Occorre ricordare che la citata pronuncia a Sezioni Unite ha ricomposto un risalente contrasto giurisprudenziale che vedeva contrapposti due orientamenti.

Secondo un primo orientamento, infatti, era sufficiente a escludere l'applicazione della fattispecie di lieve entità il vaglio negativo anche di uno solo degli indici previsti dalla norma (qualità, quantità, mezzi, modalità, circostanze dell'azione) era da considerarsi negativamente assorbente.
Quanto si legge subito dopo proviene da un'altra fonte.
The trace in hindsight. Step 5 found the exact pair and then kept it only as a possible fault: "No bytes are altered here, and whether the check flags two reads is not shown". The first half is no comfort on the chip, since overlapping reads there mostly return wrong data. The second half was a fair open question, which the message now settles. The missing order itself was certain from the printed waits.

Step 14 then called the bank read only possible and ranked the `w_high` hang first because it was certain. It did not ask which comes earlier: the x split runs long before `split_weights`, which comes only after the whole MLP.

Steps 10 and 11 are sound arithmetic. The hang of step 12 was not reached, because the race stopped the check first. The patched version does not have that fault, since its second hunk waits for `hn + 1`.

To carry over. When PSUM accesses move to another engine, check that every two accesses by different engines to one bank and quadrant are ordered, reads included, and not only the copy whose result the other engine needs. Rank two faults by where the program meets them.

Inoltre, una parte della giurisprudenza appartenente a tale filone giurisprudenziale riteneva che l'eterogeneità delle sostanze detenute, poiché indicativa di una maggior pericolosità sociale, desunta dalla capacità di rifornimento di un più alto e variegato numero di consumatori, era di per se stessa ostativa alla concessione dell'ipotesi lieve (ex multis (Cass. pen., Sez. III, 10 novembre 2016, n. 11920).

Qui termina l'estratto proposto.